Go over the lines below, and when one contains the word "whatever", copy it.

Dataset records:
=== Section Start ===

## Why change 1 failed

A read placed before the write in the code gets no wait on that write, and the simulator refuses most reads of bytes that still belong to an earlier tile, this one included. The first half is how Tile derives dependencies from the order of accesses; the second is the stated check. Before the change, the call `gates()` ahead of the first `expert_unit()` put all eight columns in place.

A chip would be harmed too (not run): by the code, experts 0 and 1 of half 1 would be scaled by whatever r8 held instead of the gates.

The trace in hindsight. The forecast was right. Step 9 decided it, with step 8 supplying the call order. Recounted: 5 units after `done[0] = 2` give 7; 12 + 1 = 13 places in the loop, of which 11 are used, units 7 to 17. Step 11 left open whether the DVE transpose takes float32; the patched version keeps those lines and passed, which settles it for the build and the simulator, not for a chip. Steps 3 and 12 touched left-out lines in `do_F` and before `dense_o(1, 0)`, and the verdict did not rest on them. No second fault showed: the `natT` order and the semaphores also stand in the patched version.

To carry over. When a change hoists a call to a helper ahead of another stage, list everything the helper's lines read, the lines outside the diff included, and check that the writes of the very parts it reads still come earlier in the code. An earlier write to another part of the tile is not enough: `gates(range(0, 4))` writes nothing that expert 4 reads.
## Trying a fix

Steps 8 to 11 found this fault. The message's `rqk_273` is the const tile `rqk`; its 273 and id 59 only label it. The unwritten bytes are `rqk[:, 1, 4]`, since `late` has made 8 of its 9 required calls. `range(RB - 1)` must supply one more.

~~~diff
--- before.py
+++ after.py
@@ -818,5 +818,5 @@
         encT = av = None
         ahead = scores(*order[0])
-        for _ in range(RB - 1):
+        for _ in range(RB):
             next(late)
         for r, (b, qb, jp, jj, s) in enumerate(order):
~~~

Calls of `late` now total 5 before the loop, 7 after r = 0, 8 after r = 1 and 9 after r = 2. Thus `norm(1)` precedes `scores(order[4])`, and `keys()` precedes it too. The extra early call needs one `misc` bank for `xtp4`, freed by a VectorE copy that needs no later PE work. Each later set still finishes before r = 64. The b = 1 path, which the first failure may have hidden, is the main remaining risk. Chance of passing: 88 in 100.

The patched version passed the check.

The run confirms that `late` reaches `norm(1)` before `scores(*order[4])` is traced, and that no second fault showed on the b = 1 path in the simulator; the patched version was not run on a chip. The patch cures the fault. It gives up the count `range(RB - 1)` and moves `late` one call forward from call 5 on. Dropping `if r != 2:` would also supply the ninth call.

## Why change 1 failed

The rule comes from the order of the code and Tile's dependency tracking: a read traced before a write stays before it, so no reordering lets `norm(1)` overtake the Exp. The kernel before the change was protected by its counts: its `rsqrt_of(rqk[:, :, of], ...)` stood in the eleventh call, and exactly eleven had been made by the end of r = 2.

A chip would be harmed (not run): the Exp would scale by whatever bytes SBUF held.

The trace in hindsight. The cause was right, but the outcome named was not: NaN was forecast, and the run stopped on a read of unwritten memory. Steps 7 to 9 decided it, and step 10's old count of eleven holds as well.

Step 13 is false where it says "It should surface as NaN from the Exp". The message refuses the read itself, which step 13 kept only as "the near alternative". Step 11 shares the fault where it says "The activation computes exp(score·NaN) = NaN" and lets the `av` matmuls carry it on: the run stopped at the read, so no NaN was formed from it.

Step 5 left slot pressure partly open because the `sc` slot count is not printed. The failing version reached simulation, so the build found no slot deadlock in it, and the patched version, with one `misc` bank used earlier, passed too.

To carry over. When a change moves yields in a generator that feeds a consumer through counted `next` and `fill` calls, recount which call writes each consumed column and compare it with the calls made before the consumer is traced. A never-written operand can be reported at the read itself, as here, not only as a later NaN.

=== Section End ===
=== Section Start ===

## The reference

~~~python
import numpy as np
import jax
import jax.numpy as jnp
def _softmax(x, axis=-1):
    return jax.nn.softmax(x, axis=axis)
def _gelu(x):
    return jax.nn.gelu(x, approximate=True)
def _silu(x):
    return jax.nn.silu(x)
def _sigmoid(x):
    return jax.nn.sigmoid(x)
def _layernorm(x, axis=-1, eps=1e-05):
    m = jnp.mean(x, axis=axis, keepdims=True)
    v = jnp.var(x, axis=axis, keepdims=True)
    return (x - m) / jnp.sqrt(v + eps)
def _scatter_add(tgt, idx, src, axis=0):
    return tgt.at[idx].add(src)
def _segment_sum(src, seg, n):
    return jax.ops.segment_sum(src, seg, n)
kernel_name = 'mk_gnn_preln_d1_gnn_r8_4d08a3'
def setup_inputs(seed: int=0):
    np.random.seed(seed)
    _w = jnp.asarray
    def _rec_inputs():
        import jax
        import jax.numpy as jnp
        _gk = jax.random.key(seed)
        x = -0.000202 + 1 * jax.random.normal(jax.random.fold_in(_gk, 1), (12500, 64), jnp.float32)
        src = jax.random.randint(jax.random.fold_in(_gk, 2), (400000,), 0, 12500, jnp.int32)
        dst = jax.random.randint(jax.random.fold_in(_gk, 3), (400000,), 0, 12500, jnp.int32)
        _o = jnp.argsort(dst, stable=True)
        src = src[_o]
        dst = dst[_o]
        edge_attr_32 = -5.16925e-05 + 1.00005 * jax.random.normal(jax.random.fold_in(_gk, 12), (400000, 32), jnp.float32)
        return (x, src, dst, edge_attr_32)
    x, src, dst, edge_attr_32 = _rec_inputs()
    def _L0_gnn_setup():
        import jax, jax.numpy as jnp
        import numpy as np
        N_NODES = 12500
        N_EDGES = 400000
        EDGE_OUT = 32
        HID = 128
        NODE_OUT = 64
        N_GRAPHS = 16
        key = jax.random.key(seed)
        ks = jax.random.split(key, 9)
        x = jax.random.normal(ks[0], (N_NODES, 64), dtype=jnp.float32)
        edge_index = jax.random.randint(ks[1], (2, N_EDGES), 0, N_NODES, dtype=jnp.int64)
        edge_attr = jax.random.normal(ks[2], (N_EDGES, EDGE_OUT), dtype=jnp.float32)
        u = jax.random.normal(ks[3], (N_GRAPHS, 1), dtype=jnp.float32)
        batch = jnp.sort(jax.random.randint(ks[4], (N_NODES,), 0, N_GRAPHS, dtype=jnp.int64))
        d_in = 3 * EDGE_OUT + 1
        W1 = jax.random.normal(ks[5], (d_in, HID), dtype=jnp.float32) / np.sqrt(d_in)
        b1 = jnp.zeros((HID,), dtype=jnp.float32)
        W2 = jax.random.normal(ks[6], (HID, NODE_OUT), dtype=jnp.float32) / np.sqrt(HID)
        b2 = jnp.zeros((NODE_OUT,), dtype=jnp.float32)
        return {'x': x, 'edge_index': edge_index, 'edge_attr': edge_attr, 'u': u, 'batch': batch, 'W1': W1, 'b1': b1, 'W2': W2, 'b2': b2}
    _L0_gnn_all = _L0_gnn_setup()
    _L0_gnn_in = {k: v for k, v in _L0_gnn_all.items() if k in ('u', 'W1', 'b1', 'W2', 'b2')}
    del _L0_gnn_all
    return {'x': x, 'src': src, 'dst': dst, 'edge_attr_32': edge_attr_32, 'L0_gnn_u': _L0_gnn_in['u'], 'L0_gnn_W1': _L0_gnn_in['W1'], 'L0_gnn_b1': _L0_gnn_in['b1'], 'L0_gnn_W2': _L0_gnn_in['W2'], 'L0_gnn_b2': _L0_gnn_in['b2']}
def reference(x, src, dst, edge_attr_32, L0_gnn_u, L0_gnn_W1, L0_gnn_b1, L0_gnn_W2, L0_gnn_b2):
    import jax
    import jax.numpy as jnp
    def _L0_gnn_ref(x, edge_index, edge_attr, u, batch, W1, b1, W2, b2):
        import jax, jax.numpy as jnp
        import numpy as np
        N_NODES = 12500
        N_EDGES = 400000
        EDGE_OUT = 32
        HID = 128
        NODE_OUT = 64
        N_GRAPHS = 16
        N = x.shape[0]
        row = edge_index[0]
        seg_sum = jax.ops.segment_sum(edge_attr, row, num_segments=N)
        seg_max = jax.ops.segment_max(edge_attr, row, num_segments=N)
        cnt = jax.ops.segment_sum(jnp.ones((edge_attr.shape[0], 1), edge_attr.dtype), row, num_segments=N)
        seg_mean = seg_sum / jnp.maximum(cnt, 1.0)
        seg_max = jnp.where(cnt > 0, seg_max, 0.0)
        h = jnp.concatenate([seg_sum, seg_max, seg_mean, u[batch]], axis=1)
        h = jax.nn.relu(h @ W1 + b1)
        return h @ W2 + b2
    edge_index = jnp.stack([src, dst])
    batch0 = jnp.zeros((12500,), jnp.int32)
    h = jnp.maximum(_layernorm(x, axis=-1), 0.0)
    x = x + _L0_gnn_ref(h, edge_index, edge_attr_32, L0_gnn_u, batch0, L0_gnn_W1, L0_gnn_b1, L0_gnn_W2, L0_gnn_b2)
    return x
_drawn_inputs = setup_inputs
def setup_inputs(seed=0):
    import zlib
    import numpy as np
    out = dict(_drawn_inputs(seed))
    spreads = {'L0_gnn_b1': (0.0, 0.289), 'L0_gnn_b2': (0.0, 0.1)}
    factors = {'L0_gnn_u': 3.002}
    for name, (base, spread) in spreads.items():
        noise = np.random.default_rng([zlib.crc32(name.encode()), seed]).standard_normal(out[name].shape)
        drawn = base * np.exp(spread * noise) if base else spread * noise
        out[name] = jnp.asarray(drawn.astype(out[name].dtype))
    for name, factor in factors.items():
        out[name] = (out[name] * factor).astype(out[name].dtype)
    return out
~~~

=== Section End ===
=== Section Start ===

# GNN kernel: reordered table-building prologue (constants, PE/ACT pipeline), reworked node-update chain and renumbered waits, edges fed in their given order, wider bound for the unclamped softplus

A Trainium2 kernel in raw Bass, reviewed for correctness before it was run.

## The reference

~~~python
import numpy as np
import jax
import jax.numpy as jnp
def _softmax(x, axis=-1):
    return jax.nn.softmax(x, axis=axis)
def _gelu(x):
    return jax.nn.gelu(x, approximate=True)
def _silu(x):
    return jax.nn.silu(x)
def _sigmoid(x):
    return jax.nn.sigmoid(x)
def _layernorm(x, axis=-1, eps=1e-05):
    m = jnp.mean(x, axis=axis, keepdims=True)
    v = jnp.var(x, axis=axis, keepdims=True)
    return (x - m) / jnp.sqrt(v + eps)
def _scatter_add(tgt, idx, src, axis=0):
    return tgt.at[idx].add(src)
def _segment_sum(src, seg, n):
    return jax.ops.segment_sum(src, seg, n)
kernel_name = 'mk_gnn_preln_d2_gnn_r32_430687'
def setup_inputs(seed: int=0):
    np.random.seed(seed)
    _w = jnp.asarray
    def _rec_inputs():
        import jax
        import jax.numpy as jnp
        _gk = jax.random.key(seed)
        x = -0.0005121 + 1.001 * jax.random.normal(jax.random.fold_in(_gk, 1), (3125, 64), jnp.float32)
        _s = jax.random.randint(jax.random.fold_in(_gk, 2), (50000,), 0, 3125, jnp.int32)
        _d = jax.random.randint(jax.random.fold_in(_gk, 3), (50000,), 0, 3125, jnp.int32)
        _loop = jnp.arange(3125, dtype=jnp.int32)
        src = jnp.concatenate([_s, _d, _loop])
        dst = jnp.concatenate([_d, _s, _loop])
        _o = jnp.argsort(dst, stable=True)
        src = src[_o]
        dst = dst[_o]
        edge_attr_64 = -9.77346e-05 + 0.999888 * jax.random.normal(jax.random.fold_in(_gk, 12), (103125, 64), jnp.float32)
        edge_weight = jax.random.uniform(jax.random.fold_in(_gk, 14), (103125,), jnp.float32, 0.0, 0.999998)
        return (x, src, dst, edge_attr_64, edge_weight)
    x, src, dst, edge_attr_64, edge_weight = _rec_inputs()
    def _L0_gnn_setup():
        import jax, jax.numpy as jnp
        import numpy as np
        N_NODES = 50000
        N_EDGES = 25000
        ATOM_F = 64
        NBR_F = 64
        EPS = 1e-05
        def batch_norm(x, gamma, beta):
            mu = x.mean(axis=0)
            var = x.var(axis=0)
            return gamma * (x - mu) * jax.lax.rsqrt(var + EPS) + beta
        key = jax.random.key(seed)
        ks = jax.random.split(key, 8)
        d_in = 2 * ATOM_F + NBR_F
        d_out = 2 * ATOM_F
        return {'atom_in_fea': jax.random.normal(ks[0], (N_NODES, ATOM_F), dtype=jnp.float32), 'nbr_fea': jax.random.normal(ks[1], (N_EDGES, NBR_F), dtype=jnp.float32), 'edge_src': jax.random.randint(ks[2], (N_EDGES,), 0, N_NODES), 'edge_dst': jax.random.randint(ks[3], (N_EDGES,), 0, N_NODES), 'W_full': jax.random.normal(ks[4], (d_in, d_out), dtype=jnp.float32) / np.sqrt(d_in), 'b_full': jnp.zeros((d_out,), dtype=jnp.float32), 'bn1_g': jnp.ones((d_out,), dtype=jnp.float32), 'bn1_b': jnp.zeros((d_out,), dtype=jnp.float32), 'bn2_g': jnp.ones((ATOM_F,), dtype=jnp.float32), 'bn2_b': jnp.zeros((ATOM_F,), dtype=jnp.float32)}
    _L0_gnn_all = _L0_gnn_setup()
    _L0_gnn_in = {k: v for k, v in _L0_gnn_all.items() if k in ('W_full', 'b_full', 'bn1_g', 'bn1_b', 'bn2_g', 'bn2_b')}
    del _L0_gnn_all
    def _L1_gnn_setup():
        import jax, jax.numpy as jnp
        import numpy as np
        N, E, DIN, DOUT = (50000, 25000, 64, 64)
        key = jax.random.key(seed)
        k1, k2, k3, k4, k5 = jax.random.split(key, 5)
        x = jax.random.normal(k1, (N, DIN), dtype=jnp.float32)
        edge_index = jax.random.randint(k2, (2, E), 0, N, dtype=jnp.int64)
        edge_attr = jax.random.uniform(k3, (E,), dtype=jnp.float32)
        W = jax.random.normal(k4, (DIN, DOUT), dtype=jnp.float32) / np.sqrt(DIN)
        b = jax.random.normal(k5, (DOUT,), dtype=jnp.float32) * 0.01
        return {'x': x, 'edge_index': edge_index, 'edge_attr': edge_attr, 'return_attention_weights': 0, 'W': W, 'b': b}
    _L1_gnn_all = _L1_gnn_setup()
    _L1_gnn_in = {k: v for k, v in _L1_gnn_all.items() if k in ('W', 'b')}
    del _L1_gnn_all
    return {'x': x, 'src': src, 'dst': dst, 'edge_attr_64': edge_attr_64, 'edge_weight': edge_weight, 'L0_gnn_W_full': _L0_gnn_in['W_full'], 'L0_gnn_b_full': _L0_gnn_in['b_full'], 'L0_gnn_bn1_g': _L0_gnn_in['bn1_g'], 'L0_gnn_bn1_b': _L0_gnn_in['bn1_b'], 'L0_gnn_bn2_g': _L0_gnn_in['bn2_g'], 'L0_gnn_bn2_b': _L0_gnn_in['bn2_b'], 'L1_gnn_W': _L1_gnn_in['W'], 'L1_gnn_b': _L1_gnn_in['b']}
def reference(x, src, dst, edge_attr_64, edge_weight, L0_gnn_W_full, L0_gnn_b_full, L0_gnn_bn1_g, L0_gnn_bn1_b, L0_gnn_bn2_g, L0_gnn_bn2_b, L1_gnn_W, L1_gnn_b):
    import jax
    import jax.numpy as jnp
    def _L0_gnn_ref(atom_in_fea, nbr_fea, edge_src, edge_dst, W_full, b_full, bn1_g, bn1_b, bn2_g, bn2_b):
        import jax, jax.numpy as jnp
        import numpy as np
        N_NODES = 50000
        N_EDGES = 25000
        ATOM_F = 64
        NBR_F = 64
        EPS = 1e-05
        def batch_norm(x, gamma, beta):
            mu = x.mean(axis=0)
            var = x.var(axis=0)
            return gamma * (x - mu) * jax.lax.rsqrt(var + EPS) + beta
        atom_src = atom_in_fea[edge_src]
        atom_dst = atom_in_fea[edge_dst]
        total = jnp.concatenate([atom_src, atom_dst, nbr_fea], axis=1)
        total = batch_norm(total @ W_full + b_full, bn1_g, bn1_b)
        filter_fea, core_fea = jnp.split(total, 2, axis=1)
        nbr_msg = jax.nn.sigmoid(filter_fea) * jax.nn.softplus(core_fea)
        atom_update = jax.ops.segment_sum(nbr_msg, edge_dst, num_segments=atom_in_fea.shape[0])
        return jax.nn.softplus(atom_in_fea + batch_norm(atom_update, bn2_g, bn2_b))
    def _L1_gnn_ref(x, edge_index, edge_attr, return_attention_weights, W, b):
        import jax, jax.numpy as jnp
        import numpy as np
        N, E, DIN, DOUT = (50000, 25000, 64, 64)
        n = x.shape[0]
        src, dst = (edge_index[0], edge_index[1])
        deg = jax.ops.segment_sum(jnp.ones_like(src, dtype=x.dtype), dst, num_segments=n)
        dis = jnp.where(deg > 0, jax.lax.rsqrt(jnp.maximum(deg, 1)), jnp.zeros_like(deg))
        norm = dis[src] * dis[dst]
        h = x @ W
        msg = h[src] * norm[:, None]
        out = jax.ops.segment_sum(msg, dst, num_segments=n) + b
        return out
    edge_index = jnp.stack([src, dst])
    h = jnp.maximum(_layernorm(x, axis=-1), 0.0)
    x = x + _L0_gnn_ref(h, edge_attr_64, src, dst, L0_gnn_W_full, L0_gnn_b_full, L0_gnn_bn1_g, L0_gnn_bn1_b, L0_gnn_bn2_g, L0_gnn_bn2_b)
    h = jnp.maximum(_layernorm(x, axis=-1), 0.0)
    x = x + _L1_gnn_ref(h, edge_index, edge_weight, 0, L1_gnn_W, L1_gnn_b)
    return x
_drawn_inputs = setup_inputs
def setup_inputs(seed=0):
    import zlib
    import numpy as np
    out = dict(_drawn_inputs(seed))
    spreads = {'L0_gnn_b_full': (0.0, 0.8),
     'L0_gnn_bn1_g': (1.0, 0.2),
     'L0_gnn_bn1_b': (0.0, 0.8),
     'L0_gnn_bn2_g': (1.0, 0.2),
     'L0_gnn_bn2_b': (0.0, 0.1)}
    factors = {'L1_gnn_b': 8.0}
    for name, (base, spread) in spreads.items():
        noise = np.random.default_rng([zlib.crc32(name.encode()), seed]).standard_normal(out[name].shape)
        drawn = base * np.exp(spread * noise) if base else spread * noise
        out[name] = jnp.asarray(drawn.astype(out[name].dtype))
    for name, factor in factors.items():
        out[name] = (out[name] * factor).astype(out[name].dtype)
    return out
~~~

=== Section End ===

Written reply —
A chip would be harmed too (not run): by the code, experts 0 and 1 of half 1 would be scaled by whatever r8 held instead of the gates.
A chip would be harmed (not run): the Exp would scale by whatever bytes SBUF held.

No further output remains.